Revisi UU DKJ yang baru saja disahkan (UU No. 2 Tahun 2024) memang mengubah nomenklatur “DKI Jakarta” menjadi “Daerah Khusus Jakarta” (DKJ), tetapi tidak mengubah kedudukan Jakarta sebagai Ibu Kota Negara. Perubahan nomenklatur ini hanya terkait dengan jabatan pejabat daerah setelah Pemilu 2024, seperti yang tertuang dalam Pasal 70A hingga 70D.
Pasal-pasal ini mengatur status Gubernur, Wakil Gubernur, serta anggota DPRD, DPR RI, dan DPD RI dari Jakarta yang akan disebut sebagai perwakilan Provinsi Daerah Khusus Jakarta (DKJ).
Namun, perubahan nomenklatur ini tidak mempengaruhi status Jakarta sebagai Ibu Kota Negara, yang masih berlaku hingga adanya Keputusan Presiden.
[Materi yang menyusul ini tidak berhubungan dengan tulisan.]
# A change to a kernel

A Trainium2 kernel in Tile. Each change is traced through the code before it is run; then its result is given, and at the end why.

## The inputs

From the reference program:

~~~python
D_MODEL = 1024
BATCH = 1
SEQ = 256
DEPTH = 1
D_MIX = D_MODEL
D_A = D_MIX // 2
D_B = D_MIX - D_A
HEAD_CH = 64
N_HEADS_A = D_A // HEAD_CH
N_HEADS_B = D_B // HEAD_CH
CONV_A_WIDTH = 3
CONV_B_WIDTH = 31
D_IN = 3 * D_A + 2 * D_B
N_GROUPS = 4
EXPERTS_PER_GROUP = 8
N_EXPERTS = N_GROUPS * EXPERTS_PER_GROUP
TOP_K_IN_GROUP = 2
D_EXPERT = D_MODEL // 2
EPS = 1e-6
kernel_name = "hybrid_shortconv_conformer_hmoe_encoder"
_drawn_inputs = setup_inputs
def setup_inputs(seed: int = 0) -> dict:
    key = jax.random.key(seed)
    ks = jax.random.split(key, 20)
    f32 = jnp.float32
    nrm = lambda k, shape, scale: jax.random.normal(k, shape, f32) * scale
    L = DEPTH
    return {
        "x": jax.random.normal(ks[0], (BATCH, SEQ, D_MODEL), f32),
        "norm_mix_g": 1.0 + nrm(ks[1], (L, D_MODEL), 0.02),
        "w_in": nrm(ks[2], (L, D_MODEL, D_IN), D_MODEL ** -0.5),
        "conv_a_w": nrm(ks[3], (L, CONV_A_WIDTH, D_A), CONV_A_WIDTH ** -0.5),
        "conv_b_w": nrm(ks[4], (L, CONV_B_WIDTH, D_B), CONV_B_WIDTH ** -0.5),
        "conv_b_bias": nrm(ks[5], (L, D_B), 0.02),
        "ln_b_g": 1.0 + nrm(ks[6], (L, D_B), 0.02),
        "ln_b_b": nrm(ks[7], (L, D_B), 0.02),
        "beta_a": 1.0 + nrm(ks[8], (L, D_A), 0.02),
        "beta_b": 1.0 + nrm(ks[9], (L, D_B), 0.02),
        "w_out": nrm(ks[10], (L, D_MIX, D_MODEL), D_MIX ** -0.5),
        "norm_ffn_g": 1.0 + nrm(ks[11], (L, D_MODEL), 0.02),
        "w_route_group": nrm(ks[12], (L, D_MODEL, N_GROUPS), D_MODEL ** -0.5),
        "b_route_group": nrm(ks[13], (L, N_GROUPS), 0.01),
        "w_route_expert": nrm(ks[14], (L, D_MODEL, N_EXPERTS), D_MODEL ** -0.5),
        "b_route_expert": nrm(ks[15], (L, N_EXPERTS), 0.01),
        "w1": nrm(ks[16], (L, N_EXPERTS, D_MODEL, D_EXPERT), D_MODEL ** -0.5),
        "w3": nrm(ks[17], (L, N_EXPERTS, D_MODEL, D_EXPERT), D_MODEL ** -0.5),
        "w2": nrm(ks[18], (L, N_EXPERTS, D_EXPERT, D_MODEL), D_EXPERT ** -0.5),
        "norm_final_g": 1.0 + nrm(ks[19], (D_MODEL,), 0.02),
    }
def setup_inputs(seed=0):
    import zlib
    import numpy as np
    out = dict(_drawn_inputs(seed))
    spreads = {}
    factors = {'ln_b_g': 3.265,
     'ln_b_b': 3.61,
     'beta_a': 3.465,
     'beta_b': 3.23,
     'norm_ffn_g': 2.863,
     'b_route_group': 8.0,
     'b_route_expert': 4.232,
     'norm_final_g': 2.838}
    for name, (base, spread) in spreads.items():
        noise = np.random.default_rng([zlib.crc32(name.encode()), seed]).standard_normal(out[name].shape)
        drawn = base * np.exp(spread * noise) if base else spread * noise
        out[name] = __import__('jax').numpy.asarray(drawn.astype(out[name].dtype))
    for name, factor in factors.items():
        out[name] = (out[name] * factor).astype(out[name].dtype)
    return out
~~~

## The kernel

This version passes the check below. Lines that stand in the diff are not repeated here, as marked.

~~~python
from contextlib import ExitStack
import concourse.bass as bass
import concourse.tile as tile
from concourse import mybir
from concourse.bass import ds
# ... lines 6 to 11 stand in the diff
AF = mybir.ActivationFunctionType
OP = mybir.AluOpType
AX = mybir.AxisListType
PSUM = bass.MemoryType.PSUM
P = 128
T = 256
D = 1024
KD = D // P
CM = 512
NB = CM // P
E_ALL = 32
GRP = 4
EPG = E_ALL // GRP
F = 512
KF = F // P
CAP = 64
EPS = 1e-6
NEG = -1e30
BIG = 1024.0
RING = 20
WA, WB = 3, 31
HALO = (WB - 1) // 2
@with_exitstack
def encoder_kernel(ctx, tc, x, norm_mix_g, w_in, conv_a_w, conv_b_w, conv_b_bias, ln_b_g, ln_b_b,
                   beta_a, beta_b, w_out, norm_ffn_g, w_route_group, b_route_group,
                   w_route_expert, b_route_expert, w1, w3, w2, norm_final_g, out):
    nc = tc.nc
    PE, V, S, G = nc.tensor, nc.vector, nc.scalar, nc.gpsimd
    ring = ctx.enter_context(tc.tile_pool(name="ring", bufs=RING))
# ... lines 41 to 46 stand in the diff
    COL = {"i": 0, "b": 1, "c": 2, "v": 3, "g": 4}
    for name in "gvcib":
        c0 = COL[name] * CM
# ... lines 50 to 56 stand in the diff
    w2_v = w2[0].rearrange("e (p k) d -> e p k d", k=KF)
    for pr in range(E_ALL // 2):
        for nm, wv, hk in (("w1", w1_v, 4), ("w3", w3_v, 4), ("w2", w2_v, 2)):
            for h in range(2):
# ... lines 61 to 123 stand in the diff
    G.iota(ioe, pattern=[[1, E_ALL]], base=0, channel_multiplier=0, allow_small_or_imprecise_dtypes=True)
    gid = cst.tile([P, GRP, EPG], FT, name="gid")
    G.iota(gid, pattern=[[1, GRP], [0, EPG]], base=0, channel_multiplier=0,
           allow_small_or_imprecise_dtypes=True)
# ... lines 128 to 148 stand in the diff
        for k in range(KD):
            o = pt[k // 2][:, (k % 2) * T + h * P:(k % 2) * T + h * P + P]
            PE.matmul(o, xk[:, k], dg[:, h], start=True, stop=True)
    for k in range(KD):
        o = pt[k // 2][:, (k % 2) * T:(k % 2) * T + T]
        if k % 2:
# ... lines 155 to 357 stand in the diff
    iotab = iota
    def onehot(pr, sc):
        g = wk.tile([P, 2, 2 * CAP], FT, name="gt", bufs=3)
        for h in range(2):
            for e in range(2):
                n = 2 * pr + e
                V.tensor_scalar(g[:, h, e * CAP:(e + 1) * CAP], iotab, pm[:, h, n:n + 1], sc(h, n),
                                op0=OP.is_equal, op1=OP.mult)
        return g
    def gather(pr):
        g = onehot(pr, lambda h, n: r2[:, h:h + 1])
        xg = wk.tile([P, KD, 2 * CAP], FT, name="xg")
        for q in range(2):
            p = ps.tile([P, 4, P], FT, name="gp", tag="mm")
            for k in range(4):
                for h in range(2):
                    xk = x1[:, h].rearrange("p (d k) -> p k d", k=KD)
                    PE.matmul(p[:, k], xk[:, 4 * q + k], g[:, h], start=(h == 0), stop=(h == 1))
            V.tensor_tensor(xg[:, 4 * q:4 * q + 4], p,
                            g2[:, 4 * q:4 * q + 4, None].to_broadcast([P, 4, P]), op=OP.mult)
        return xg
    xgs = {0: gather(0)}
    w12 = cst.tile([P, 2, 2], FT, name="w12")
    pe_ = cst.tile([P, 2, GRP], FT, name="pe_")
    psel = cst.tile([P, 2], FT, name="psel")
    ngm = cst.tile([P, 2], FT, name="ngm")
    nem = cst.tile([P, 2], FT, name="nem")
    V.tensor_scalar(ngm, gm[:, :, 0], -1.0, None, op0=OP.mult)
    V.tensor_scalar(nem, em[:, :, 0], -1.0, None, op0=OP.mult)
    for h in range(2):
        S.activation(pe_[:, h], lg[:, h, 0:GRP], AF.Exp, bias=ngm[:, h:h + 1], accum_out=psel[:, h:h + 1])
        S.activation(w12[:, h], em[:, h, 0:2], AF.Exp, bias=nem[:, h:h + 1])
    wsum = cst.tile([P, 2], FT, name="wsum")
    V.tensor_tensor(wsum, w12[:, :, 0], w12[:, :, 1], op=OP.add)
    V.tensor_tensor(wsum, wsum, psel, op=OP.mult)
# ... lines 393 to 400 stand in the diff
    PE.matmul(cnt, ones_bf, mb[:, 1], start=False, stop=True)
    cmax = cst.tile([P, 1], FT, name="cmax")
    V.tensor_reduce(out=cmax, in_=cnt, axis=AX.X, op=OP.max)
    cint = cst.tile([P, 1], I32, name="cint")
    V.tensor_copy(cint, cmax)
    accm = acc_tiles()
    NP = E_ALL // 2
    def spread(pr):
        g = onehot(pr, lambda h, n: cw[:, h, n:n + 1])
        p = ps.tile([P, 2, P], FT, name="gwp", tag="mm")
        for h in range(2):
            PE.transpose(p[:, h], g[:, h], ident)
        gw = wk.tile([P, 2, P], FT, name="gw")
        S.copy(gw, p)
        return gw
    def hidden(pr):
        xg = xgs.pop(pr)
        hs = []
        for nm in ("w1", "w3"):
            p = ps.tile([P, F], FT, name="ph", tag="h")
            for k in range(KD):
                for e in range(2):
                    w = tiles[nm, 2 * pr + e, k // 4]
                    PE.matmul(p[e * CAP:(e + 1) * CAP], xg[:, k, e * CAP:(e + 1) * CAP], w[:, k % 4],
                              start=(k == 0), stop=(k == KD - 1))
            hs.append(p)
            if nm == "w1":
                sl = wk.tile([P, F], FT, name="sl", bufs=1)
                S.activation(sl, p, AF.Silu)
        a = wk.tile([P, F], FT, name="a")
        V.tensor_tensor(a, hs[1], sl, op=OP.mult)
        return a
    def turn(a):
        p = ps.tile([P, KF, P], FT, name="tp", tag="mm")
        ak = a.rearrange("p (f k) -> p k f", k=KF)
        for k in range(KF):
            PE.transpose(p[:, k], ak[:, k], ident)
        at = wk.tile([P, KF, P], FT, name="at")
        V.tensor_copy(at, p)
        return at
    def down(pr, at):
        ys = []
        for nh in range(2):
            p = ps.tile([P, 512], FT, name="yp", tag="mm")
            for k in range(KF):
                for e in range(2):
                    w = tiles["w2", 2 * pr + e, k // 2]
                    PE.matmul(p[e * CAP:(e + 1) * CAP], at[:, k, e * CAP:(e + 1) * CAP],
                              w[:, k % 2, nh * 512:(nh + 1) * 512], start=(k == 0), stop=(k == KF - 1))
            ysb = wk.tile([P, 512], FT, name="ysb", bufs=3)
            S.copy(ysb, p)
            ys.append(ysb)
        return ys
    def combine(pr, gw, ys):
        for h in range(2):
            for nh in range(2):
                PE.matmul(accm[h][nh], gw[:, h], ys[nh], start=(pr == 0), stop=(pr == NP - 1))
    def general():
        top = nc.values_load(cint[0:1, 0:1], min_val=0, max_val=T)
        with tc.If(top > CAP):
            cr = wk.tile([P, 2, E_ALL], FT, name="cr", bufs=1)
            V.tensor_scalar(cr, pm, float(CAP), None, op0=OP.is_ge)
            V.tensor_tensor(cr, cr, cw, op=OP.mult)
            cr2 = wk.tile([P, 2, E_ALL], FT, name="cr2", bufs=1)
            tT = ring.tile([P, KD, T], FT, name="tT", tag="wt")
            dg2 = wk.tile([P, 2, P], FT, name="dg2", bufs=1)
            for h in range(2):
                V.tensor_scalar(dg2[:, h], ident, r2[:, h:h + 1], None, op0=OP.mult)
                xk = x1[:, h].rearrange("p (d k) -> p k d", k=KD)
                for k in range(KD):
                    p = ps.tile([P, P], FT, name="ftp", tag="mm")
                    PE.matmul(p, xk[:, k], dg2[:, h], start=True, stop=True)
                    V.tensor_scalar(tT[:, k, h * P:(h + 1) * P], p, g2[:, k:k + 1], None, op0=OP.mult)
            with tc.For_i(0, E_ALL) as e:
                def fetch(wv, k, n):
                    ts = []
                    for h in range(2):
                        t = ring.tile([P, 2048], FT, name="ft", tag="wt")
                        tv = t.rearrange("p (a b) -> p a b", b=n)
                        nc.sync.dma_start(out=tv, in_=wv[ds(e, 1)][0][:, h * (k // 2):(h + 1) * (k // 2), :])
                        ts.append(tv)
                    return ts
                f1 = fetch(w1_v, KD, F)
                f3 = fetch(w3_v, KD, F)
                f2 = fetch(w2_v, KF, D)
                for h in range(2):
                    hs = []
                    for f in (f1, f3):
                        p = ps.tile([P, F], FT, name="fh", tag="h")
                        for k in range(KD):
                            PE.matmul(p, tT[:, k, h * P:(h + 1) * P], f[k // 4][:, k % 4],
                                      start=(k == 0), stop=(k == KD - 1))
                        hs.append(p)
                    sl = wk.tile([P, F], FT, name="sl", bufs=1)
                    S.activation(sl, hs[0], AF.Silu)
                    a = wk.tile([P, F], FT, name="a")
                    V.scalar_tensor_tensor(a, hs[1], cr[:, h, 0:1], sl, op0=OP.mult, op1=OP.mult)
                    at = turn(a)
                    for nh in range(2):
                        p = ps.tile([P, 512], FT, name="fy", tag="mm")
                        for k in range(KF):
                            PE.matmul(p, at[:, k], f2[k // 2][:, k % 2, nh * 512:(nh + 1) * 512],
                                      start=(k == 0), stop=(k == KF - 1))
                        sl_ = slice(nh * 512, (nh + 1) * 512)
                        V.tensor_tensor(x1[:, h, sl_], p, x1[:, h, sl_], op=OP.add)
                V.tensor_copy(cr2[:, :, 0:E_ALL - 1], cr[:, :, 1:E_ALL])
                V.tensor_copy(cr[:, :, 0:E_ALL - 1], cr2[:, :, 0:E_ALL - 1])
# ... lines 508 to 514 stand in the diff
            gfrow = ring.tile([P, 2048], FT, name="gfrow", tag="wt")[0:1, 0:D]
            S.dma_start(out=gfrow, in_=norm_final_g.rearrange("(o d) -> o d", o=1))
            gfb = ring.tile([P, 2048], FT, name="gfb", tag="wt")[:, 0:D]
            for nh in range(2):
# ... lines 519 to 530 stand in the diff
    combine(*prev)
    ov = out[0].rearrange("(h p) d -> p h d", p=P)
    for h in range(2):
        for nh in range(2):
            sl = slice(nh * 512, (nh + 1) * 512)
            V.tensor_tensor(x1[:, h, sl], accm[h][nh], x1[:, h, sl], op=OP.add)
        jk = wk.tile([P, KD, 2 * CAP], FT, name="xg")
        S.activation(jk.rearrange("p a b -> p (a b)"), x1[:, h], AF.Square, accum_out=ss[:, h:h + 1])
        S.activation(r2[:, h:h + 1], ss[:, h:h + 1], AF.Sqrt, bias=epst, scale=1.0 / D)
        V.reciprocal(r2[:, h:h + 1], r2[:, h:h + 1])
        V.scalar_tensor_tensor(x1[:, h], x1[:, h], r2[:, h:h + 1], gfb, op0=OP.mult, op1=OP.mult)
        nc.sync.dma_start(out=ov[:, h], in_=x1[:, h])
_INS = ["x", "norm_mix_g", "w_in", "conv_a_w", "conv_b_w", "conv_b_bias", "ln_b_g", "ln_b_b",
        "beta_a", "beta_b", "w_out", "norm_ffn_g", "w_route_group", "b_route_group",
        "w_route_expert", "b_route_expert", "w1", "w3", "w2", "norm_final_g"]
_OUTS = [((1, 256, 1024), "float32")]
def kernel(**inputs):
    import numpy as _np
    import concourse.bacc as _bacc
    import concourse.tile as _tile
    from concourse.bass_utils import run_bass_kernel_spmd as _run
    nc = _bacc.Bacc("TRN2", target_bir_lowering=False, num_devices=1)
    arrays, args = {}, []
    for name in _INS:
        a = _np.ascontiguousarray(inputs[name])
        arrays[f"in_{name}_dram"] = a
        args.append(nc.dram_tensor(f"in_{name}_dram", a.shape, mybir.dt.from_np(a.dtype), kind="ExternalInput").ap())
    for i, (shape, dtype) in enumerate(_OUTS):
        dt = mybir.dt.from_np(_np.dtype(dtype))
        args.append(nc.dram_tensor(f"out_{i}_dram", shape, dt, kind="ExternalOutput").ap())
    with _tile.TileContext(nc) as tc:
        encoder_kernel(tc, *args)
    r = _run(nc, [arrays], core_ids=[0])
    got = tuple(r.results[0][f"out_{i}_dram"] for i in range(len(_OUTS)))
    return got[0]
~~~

Oleh karena itu, yang dibutuhkan saat ini adalah Keppres pemindahan Ibu Kota Negara, bukan revisi lebih lanjut terhadap UU DKJ.
Terkait hal tersebut, perubahan Undang-Undang tentang Daerah Khusus Jakarta (UU DKJ) telah diimplementasikan melalui penerbitan UU Nomor 151 Tahun 2024, yang ditandatangani oleh Presiden Prabowo Subianto pada 30 November 2024.
Revisi tersebut mencakup sejumlah poin penting, termasuk perubahan nomenklatur pejabat yang diatur dalam Pasal 70A, 70B, 70C, dan 70D. Salah satu perubahan utama adalah terkait dengan penamaan jabatan gubernur dan wakil gubernur. Setelah Pilkada Serentak 2024, jabatan ini tidak lagi menggunakan istilah “DKI Jakarta,” melainkan akan berubah menjadi “Gubernur dan Wakil Gubernur DKJ.”
Dalam konteks ini, saya berpendapat bahwa perubahan nomenklatur pada revisi UU DKJ tidak bisa berlaku surut. Aturan Undang-Undang (UU) tidak bisa berlaku surut karena adanya asas non-retroaktif. Asas ini menyatakan bahwa suatu peraturan perundang-undangan hanya dapat diterapkan pada peristiwa yang terjadi setelah undang-undang tersebut disahkan.
Dengan demikian, merujuk asas non-retroaktif ini, maka penyebutan Jakarta sebagai Ibu Kota atau DKI Jakarta dalam berbagai dokumen dan lembaga seperti DPR RI, DPD, atau DPRD Jakarta tetap sah selama Keppres IKN belum diterbitkan. Hal ini juga berlaku untuk pejabat yang telah dilantik sebelum ada revisi UU DKJ. Kecuali untuk penyebutan Gubernur dan Wakil Gubernur terpilih pada Pilkada 2024, yang masuk akal jika menggunakan nomenklatur DKJ atau Gubernur dan Wakil Gubernur Daerah Khusus Jakarta (DKJ). Namun, hal ini tetap menimbulkan kerancuan selama belum ada Keppres pemindahan Ibu Kota Negara.